MR. EMDEN WAS born and raised in the small town of Woodmere, Long Island, where he lingered for 17 years before heading off to college in Manhattan.
Before he graduated with a bachelor’s in real estate from Adelphi University, Mr. Emden noted as a child the experiences of his father, Harry, and uncle, Edward Levitt, both of whom dabbled in small property deals in Harlem and the Bronx. In the late 1960s, he said, he also worked for his late older brother at his residential real estate company, Garem Realty.
“I got the taste of what it was like to be an agent,” said Mr. Emden, the brother of Colliers International broker James Emden. “And that all predates when I graduated, working nine months full time as an apartment agent over on the Upper East Side. And I didn’t like it. I didn’t like the residential side.”

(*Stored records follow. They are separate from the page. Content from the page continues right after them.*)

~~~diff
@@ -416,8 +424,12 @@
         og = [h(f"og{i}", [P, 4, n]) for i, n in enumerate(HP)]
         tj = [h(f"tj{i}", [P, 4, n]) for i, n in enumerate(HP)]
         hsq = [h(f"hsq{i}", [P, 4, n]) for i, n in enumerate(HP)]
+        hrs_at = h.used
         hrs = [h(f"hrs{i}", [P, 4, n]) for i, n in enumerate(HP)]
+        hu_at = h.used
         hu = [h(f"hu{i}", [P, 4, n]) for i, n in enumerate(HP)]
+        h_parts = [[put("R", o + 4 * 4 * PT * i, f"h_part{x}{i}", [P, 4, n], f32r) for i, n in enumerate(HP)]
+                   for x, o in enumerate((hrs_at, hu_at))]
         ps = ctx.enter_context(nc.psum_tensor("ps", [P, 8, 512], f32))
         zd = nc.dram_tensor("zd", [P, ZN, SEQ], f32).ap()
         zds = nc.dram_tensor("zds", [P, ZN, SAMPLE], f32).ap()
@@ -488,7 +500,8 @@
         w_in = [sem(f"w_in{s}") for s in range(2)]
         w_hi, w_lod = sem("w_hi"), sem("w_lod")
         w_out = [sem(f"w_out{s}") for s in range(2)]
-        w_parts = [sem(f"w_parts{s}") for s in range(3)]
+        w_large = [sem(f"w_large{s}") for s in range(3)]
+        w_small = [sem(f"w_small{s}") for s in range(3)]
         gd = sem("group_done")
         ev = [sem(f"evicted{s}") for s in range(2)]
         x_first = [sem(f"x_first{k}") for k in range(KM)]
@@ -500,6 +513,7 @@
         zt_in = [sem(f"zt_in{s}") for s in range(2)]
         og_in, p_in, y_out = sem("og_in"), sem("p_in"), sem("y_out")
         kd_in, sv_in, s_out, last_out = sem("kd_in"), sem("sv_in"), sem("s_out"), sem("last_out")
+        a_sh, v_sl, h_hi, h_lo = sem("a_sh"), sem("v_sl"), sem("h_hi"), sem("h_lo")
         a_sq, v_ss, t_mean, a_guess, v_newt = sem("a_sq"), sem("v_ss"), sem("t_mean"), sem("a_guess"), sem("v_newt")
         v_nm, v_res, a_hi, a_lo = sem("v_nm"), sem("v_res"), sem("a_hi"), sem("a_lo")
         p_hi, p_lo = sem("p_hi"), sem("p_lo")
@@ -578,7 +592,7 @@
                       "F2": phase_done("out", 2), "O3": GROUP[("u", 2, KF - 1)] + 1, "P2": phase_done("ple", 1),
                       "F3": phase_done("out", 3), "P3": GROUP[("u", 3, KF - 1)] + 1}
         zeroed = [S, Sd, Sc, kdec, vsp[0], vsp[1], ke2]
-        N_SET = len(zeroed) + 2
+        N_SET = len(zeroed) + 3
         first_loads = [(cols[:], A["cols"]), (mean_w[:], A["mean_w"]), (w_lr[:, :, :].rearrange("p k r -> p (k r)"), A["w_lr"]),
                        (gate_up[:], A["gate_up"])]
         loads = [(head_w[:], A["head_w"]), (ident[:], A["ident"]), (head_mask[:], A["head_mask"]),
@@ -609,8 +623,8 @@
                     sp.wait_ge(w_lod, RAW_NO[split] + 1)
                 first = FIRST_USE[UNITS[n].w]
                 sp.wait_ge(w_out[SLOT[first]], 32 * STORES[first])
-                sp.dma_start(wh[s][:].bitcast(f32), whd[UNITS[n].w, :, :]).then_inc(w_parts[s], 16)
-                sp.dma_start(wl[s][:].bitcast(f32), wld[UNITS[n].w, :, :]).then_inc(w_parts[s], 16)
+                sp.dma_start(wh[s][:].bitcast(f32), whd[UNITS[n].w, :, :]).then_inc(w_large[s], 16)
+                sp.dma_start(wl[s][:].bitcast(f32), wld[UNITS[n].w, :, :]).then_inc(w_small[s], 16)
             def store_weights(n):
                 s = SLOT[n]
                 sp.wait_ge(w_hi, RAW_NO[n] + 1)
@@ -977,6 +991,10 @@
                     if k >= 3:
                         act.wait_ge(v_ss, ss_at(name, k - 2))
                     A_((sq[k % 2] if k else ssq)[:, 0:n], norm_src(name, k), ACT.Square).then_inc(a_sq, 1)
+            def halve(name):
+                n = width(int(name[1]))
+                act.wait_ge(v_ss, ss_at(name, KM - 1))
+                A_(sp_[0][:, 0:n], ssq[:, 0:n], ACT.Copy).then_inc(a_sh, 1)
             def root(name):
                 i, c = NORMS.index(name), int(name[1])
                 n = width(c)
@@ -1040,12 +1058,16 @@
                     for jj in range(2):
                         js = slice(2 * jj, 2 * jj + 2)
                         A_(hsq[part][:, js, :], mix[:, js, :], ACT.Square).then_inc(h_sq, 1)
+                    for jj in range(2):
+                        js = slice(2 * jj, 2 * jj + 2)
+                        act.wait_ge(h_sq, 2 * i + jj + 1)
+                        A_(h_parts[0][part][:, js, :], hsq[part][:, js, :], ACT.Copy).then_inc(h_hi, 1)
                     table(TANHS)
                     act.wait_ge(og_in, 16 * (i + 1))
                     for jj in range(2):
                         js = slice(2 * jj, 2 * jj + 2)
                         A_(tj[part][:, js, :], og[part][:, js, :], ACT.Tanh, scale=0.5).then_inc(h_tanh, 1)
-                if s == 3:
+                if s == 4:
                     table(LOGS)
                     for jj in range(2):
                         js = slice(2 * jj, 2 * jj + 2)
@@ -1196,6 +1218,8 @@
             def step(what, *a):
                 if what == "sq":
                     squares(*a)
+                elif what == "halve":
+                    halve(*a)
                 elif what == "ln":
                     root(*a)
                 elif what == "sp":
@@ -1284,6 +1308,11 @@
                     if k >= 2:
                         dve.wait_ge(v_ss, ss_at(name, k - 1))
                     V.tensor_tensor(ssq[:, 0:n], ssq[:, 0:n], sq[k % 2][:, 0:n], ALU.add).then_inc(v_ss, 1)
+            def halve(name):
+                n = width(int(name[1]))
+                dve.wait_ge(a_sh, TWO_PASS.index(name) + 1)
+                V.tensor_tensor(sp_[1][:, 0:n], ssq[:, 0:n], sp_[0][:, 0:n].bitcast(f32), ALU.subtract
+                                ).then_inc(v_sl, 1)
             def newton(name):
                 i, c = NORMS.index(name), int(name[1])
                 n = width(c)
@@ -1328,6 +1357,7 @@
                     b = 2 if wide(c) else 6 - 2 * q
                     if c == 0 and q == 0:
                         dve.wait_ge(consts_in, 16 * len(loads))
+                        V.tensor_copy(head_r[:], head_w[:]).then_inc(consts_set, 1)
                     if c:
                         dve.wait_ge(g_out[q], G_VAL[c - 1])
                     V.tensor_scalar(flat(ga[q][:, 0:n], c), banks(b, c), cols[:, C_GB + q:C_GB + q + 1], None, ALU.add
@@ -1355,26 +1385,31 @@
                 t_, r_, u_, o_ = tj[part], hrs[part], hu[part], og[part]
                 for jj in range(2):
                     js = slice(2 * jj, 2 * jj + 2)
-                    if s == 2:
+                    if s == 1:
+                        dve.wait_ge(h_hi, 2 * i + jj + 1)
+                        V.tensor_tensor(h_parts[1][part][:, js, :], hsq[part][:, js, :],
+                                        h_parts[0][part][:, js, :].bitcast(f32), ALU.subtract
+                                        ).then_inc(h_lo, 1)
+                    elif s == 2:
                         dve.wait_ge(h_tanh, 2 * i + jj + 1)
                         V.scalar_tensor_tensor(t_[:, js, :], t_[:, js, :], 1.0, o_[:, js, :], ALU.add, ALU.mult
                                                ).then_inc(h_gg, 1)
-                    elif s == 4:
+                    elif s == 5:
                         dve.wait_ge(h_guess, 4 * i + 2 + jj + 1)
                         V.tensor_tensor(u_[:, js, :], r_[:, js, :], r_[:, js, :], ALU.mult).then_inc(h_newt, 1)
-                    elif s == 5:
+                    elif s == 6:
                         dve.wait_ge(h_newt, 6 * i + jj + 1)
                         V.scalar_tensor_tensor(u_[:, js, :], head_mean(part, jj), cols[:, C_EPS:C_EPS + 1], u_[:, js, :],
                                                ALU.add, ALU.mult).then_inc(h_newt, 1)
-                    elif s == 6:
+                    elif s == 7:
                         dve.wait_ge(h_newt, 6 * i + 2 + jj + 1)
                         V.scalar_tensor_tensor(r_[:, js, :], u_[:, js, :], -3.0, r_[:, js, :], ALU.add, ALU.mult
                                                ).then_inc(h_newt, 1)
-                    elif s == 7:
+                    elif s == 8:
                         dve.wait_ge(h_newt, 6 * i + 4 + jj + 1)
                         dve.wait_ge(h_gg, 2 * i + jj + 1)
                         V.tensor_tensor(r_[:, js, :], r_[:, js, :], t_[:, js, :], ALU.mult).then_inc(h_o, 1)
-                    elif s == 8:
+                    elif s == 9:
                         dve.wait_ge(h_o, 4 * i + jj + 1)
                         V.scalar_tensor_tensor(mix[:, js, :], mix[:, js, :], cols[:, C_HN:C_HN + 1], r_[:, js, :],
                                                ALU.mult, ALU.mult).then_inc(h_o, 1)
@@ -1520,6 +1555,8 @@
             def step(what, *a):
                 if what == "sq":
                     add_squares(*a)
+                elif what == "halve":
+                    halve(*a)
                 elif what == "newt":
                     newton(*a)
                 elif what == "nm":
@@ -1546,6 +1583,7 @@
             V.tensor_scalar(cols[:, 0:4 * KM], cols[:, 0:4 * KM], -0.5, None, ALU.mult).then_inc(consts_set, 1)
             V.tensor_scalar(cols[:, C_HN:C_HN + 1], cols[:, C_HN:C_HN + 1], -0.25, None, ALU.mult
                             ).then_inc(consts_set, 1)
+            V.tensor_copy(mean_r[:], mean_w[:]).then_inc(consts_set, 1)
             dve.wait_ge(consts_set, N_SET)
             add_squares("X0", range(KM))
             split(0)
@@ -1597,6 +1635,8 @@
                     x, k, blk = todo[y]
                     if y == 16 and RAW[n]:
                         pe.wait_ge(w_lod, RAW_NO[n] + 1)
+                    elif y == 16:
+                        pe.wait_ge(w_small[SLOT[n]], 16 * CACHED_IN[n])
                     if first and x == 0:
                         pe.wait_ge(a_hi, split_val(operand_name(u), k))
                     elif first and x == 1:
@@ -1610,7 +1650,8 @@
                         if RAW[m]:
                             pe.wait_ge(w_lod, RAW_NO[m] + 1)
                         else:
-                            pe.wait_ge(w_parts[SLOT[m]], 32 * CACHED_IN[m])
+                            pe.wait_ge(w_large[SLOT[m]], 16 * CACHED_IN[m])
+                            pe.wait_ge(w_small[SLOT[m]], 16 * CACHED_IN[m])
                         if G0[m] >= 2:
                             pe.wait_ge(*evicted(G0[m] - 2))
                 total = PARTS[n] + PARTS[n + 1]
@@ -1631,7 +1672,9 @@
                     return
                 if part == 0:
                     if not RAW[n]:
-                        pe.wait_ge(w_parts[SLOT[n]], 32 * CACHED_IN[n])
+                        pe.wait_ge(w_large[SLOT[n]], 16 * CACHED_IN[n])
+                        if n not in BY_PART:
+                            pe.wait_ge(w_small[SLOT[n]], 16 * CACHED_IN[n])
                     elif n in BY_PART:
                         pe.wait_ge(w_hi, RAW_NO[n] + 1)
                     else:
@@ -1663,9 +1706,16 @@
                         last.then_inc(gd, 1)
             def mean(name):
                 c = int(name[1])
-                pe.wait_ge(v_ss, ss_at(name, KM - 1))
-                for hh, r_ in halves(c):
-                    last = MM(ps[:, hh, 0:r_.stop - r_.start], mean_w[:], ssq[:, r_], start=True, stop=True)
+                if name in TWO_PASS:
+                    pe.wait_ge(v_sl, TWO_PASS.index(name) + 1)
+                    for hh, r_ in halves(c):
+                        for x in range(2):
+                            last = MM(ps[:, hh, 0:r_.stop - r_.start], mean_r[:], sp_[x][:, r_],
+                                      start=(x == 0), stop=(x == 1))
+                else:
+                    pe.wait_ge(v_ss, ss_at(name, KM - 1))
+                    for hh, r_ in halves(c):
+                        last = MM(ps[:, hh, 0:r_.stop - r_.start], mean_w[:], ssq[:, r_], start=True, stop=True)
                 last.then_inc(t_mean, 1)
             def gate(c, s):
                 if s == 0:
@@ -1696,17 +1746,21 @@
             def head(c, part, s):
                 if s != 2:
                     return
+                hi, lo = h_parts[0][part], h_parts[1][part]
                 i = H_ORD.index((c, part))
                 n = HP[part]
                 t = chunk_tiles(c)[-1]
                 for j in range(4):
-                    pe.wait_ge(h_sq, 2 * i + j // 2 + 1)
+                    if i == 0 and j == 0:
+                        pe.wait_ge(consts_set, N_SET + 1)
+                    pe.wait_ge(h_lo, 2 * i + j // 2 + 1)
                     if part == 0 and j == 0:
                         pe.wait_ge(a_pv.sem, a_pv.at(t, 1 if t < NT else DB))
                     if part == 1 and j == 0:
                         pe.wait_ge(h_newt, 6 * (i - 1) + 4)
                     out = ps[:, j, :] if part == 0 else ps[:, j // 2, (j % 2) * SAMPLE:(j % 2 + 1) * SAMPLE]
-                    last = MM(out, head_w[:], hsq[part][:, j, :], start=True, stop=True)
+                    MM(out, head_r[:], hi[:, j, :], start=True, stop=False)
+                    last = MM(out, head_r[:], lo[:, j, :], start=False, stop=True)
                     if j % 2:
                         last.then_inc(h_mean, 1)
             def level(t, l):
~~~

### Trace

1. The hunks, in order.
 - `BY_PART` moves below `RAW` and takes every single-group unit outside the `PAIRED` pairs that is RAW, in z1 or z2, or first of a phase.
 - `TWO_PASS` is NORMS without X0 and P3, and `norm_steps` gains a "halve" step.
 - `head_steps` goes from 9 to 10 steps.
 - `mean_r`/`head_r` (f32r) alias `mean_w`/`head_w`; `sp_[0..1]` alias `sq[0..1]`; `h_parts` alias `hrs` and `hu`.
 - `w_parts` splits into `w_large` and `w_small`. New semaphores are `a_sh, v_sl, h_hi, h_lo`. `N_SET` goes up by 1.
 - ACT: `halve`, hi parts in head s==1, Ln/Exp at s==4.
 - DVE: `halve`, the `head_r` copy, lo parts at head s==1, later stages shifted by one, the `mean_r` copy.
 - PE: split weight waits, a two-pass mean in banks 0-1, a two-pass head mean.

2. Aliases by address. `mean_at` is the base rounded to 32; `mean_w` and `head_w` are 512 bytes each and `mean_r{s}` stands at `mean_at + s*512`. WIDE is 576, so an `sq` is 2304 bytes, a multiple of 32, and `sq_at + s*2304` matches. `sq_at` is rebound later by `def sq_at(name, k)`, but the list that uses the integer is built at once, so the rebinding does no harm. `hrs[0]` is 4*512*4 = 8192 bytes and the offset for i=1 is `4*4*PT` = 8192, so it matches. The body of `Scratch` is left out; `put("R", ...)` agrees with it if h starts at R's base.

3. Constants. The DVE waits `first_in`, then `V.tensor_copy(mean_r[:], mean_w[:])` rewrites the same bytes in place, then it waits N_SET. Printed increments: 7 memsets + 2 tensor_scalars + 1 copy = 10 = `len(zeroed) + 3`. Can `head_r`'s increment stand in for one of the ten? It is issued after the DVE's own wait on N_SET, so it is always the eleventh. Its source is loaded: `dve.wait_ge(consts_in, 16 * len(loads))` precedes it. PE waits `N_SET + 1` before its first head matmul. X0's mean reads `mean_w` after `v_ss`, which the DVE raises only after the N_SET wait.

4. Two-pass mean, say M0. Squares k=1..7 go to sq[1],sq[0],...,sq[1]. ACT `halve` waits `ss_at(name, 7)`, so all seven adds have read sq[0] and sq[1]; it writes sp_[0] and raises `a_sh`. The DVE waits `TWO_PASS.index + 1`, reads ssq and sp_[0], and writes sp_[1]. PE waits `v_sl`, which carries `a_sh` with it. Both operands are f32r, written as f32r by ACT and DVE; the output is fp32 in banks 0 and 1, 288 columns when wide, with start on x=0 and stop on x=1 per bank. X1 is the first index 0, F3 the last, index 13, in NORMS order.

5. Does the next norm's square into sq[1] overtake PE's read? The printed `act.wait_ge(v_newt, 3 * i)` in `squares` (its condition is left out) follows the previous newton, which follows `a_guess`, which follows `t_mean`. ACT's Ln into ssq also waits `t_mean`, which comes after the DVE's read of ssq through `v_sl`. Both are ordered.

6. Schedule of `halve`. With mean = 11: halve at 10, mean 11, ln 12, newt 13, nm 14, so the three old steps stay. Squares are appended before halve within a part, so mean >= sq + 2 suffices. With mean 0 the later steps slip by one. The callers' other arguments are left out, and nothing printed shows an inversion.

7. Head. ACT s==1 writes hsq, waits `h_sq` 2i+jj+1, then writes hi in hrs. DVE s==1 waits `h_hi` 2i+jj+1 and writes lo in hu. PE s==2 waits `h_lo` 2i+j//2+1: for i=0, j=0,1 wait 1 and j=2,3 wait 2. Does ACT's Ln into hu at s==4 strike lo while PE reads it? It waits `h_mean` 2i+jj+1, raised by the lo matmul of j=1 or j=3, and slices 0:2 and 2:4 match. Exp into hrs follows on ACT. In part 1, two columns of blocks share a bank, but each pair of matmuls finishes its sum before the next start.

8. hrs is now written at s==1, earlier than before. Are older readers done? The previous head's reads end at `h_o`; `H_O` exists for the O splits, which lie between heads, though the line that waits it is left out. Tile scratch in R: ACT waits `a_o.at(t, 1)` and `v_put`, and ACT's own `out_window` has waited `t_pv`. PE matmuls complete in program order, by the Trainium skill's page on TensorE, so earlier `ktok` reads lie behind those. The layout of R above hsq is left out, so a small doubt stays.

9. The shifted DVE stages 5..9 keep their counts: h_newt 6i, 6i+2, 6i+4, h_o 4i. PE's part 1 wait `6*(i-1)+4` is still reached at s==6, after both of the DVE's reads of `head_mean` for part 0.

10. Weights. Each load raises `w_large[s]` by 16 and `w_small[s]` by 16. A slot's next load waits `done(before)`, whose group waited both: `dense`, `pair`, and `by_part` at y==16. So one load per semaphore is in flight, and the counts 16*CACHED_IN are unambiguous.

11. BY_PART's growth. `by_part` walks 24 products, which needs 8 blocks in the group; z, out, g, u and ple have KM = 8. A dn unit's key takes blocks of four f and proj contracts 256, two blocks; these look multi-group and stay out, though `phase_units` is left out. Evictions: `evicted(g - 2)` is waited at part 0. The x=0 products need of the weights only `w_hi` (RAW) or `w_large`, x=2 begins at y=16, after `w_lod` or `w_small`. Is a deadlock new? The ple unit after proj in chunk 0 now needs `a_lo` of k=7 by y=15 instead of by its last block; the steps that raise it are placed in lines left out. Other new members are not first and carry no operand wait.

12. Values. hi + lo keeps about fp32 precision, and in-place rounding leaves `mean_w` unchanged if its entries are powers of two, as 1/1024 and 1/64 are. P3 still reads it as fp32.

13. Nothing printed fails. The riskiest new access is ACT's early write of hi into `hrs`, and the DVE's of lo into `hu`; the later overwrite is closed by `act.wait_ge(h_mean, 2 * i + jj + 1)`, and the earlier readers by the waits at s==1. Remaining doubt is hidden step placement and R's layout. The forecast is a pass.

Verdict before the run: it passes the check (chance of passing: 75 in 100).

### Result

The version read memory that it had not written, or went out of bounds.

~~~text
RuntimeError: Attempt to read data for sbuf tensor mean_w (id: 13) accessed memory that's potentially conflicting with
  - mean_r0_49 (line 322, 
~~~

After being introduced to Edward Gordon through an acquaintance, Mr. Emden accepted a position with Mr. Gordon’s eponymously named new firm and almost immediately took to commercial real estate like a natural. Among his earliest assignments as one of the firm’s very first hires was a big leasing task for an office building at 450 Park Avenue, where the newly christened broker did his part to lease space to, among others, the well-known law firm Morris & McVeigh.
“He wore the hat, smoked the cigar and he was very impressionable to me,” Mr. Emden said of Gordon. “And I said, ‘This guy looks a lot like New York, he looks like he could sell New York and I think he has sold me.’ It was just a gut reaction.”
Eventually a stockholder at the firm, Mr. Emden stayed with Gordon through several mergers, until he left, 25 years later, for a job at Grubb & Ellis, where he stayed for seven years. From there, he jumped to create the brokerage component of a corporate services firm called United Systems Integrators, where both his son and Mr. Gordon joined the fold. Afterward, PBS Real Estate was their next stop.
“We’ve been together eight years and you know what amazes me, though, is just how often we come across a client who Bobby has worked with for 25 years,” said his colleague Mr. Gordon. “It’s a valued relationship and, oftentimes, they’re part of the fabric of that history, and through their own prism they bring up something new or a thing that Bobby never mentioned.”
Asked, once again, about his decision to move the team to Newmark after so many formidable years with various brokerages, Mr. Emden suggest that this may, indeed, mark the end of his long and prosperous career path.
“This is probably going to be where I retire,” said Mr. Emden. “The same can be said for a lot of the guys here now.”